** Data for review follows **

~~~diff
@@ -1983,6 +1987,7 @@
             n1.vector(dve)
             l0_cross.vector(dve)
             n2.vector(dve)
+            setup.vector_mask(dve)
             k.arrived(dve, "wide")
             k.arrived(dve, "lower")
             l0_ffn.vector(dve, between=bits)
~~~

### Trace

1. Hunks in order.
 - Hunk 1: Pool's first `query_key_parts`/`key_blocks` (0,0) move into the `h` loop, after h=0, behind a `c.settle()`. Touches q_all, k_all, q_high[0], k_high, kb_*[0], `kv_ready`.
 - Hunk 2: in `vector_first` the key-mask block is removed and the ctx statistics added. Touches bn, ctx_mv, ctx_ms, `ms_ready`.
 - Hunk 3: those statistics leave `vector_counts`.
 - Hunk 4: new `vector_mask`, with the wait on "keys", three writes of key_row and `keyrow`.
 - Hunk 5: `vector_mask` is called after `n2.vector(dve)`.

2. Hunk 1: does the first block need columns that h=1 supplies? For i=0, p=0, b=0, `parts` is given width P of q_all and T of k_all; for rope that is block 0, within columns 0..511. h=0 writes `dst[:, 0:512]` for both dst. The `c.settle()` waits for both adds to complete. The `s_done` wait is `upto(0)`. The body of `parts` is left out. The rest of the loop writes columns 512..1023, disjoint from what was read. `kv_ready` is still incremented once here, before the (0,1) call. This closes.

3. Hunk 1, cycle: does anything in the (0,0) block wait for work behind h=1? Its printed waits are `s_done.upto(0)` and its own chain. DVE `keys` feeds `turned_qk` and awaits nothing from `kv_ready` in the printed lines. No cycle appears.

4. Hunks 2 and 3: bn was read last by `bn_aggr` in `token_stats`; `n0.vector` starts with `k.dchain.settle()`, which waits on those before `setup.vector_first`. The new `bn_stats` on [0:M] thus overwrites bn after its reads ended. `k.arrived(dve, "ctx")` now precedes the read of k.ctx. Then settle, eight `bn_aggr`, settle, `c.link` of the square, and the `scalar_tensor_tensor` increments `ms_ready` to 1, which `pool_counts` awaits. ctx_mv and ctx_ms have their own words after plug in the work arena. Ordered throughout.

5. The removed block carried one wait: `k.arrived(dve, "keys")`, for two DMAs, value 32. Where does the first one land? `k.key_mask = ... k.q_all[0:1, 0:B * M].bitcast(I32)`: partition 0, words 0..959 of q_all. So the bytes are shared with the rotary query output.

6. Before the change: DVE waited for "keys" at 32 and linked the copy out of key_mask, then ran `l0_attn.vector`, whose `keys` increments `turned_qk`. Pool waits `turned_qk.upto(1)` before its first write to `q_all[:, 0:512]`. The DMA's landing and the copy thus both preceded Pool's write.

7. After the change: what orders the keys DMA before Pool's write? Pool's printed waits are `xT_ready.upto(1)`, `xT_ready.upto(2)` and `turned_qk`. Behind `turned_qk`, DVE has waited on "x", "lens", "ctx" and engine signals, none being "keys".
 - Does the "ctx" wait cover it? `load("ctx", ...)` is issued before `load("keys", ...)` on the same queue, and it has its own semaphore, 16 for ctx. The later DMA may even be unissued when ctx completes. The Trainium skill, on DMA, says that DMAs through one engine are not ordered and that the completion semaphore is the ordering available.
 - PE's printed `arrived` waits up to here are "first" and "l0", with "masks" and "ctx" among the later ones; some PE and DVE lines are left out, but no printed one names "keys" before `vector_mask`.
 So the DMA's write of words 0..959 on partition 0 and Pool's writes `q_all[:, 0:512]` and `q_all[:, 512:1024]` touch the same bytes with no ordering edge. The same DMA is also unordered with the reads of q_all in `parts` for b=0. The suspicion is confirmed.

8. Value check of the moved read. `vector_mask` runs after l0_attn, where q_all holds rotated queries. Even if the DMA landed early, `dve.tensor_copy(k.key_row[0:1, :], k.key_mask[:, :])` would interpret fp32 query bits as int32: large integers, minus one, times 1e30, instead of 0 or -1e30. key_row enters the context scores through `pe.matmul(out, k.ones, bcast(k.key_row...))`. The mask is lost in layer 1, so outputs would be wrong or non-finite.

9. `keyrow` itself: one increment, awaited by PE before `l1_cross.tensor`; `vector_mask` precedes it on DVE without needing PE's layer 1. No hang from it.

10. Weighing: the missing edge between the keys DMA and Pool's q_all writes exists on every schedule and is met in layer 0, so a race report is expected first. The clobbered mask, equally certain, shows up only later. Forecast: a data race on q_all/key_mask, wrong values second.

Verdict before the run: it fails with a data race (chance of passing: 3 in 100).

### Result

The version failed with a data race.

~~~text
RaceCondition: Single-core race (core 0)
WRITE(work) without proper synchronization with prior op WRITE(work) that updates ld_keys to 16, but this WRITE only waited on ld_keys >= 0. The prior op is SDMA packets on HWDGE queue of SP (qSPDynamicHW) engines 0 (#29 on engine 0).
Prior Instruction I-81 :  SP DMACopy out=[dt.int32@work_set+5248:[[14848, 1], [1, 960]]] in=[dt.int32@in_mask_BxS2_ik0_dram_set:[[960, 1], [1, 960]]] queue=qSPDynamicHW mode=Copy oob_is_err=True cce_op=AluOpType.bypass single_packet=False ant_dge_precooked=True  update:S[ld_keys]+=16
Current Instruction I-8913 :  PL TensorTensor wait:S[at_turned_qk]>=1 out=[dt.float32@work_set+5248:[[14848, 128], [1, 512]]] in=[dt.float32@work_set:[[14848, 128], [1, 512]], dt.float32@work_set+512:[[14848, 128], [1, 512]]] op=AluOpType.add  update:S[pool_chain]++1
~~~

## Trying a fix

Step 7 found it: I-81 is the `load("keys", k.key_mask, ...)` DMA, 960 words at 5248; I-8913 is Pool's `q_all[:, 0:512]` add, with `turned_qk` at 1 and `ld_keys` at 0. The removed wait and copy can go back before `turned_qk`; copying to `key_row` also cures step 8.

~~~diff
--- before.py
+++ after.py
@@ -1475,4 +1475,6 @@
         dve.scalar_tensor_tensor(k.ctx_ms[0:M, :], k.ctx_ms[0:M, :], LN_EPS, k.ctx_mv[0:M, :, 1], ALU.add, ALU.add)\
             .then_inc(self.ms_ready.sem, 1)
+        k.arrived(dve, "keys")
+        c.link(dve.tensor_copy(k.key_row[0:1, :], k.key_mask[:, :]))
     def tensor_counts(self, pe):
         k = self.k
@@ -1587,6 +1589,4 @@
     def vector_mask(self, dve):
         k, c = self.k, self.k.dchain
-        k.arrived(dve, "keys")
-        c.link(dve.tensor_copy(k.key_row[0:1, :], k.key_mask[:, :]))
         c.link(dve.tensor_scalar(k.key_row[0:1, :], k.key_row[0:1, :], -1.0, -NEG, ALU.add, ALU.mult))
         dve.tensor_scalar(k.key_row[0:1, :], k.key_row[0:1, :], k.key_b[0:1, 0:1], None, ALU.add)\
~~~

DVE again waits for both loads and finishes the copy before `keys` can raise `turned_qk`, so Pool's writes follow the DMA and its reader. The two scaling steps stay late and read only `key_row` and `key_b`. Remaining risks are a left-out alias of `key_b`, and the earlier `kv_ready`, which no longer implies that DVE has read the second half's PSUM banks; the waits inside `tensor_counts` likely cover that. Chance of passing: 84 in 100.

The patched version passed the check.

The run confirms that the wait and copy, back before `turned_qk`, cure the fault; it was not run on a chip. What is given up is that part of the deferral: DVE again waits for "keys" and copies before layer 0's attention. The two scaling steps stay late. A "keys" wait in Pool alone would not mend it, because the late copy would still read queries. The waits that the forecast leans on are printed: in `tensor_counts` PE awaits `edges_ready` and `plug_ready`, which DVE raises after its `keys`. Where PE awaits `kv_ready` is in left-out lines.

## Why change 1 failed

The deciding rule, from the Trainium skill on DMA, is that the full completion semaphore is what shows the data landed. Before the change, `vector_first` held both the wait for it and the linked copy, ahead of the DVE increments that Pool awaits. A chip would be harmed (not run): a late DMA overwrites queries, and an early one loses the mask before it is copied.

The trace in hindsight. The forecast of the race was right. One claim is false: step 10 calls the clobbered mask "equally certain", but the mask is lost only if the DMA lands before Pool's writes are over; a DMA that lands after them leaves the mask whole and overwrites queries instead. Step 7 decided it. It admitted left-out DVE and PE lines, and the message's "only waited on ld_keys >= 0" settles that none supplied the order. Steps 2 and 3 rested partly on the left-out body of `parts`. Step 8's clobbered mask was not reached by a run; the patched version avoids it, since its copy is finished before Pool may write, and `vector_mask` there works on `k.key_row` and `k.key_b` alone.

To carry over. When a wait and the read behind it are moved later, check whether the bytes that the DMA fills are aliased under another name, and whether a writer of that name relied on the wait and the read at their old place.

** End of Data for review **
** Data for review follows **

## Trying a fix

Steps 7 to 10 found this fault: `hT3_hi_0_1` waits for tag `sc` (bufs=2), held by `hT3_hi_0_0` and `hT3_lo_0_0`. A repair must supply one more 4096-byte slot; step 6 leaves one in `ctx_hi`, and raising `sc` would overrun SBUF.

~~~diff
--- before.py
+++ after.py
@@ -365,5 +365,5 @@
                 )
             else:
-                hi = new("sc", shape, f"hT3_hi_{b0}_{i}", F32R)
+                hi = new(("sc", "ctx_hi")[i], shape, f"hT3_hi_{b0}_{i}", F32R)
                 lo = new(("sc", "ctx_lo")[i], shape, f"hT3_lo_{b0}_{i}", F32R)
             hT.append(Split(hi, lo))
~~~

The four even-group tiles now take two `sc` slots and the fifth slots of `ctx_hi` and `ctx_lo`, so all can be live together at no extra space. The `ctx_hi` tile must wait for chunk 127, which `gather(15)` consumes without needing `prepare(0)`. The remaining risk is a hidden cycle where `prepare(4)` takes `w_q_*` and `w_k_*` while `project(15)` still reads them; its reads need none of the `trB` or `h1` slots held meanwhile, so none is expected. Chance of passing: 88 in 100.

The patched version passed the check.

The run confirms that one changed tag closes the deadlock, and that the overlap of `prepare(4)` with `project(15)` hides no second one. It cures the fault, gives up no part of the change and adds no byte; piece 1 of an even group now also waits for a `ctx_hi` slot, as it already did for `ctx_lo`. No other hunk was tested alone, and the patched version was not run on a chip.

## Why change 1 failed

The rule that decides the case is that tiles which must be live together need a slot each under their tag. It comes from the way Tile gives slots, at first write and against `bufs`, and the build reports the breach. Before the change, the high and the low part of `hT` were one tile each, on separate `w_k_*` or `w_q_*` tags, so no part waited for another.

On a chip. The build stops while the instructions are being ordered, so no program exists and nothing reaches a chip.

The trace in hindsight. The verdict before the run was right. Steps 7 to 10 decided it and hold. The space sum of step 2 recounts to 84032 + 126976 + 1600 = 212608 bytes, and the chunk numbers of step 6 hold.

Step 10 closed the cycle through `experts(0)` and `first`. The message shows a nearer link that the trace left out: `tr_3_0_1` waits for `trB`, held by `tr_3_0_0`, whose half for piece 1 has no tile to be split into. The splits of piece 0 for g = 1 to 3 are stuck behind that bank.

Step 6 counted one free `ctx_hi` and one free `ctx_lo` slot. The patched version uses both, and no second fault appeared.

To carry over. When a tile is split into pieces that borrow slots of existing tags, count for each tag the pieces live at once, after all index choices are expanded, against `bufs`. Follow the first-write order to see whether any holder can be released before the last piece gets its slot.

** End of Data for review **
** Data for review follows **

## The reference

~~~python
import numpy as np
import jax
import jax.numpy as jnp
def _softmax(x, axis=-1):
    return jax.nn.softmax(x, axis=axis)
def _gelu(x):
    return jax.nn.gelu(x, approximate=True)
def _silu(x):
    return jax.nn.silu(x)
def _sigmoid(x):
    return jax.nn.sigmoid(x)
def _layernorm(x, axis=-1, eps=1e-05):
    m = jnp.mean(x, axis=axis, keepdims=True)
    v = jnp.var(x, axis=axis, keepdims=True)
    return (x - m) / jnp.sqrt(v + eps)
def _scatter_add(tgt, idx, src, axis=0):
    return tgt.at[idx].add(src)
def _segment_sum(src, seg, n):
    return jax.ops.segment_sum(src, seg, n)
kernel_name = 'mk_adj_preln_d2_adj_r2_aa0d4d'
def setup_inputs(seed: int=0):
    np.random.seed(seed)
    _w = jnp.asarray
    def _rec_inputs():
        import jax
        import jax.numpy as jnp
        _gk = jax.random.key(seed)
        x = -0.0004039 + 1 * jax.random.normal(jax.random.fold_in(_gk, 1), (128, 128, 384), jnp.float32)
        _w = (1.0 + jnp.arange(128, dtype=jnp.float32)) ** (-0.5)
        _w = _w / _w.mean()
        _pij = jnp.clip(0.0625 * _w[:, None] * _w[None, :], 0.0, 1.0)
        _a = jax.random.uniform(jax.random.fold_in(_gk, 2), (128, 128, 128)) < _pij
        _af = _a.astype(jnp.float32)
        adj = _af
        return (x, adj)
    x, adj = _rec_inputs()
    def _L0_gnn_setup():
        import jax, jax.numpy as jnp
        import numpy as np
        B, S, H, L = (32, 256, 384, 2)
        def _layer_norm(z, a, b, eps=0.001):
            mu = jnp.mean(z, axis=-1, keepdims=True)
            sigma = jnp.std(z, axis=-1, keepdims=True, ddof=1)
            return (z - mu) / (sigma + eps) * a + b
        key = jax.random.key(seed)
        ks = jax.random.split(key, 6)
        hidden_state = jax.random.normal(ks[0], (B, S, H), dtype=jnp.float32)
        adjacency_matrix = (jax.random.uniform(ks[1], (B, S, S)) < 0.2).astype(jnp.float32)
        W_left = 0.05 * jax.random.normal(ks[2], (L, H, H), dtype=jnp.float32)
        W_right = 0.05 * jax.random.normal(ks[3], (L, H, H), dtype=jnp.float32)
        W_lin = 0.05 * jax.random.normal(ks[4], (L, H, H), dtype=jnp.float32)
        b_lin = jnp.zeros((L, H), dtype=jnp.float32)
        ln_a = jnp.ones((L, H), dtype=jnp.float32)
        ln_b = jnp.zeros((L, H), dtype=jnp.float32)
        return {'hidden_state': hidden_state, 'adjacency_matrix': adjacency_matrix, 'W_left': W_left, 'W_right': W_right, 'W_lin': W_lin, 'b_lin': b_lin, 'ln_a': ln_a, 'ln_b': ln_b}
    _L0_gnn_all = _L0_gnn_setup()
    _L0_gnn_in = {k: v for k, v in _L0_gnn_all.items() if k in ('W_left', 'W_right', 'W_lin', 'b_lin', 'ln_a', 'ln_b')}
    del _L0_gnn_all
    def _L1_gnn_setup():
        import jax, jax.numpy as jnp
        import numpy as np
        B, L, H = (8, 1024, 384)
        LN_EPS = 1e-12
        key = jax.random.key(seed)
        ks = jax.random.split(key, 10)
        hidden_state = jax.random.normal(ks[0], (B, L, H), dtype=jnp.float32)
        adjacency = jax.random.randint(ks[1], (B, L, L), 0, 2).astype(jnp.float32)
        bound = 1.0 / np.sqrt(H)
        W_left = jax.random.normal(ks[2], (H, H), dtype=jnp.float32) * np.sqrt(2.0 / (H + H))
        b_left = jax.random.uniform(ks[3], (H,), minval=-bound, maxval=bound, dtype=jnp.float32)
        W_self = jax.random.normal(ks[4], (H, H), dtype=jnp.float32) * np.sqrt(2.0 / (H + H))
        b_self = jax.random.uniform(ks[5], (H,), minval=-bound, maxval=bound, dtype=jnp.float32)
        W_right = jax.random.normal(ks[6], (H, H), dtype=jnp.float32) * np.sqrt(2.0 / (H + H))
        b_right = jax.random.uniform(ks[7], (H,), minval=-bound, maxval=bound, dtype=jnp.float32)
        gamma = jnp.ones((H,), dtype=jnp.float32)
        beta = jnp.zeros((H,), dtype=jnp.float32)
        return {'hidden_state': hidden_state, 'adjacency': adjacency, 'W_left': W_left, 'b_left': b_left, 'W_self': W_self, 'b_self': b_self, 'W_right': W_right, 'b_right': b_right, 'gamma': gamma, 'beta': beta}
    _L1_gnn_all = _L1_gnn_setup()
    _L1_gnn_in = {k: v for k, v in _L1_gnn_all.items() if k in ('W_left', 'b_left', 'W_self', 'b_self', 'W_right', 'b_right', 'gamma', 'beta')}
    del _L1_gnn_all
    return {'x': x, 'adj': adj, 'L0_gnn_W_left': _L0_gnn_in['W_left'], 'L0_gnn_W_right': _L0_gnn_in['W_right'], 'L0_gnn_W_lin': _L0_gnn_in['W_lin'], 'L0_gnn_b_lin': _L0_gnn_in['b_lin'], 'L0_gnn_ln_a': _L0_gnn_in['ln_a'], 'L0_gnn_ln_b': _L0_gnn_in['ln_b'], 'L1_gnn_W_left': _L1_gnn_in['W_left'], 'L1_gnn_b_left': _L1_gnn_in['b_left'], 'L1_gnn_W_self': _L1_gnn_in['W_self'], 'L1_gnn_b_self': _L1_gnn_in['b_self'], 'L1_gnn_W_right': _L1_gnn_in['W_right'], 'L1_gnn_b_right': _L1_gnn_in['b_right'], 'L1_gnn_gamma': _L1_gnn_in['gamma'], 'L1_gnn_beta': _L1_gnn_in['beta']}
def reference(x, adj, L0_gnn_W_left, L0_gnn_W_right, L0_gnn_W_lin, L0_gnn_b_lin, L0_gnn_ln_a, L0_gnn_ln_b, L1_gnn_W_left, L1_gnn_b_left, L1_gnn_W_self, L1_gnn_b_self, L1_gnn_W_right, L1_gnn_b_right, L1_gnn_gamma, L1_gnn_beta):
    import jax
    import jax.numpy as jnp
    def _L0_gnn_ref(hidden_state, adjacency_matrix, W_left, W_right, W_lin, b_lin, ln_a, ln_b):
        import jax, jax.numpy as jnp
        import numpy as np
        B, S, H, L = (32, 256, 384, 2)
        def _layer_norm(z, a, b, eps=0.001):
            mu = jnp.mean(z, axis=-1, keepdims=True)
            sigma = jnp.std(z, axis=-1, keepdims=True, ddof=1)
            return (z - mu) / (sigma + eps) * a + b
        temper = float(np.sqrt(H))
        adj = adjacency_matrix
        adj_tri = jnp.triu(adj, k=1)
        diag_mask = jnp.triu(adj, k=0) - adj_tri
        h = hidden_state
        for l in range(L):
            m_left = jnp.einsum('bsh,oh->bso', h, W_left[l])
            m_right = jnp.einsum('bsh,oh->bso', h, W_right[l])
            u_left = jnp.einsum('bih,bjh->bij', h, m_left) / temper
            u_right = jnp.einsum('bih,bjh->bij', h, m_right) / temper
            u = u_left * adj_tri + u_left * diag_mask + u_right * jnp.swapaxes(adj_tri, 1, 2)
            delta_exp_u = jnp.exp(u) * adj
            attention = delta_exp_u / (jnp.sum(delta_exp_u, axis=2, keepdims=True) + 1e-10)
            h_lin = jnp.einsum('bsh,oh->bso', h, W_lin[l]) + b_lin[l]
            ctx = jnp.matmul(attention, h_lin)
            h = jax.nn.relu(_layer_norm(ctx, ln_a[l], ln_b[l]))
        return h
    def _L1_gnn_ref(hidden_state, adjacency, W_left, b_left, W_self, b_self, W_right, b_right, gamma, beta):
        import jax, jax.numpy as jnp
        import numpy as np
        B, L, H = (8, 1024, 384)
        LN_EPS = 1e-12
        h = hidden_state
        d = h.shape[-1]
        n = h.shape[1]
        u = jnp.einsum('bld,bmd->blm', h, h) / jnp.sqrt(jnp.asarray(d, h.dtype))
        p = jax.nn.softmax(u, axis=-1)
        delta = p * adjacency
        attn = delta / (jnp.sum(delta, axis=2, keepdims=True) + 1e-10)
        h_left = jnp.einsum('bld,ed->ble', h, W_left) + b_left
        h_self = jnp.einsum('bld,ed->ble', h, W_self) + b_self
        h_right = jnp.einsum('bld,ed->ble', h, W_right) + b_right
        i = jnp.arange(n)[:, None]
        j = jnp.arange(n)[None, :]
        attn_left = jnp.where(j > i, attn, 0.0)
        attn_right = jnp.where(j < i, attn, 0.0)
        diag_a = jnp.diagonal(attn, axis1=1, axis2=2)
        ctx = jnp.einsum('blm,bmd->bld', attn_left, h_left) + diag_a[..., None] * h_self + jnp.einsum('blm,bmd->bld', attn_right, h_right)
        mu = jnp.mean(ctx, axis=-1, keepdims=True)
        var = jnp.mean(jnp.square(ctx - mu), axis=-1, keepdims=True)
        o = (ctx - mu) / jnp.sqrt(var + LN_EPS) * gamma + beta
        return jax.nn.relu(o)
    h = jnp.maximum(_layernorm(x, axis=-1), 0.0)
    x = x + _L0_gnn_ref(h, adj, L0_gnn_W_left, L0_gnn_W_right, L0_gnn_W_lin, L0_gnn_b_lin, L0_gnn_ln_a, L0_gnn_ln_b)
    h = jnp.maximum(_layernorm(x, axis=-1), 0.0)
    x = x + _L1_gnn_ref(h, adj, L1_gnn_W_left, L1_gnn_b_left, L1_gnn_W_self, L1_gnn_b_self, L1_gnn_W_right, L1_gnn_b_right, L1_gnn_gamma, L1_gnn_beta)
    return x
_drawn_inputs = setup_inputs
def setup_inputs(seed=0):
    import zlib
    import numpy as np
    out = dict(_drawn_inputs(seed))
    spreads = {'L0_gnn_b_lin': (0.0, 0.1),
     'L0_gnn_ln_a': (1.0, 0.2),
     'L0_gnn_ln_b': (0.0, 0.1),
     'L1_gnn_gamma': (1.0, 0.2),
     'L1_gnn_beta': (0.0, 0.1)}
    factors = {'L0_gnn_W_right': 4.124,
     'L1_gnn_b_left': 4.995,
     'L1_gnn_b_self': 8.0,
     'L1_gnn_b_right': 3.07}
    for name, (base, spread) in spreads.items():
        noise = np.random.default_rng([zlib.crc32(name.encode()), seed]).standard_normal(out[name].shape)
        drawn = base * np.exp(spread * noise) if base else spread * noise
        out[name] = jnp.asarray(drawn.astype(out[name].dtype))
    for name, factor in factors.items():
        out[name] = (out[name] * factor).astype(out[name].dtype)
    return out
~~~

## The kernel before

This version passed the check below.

** End of Data for review **

**Task prompt**
Looking at the data above, write out exactly the lines that start at the one containing "- PE's printed" and end at the one containing "So the DMA's"; include both and nothing beyond.

**Written answer**
 - PE's printed `arrived` waits up to here are "first" and "l0", with "masks" and "ctx" among the later ones; some PE and DVE lines are left out, but no printed one names "keys" before `vector_mask`.
 So the DMA's write of words 0..959 on partition 0 and Pool's writes `q_all[:, 0:512]` and `q_all[:, 512:1024]` touch the same bytes with no ordering edge. The same DMA is also unordered with the reads of q_all in `parts` for b=0. The suspicion is confirmed.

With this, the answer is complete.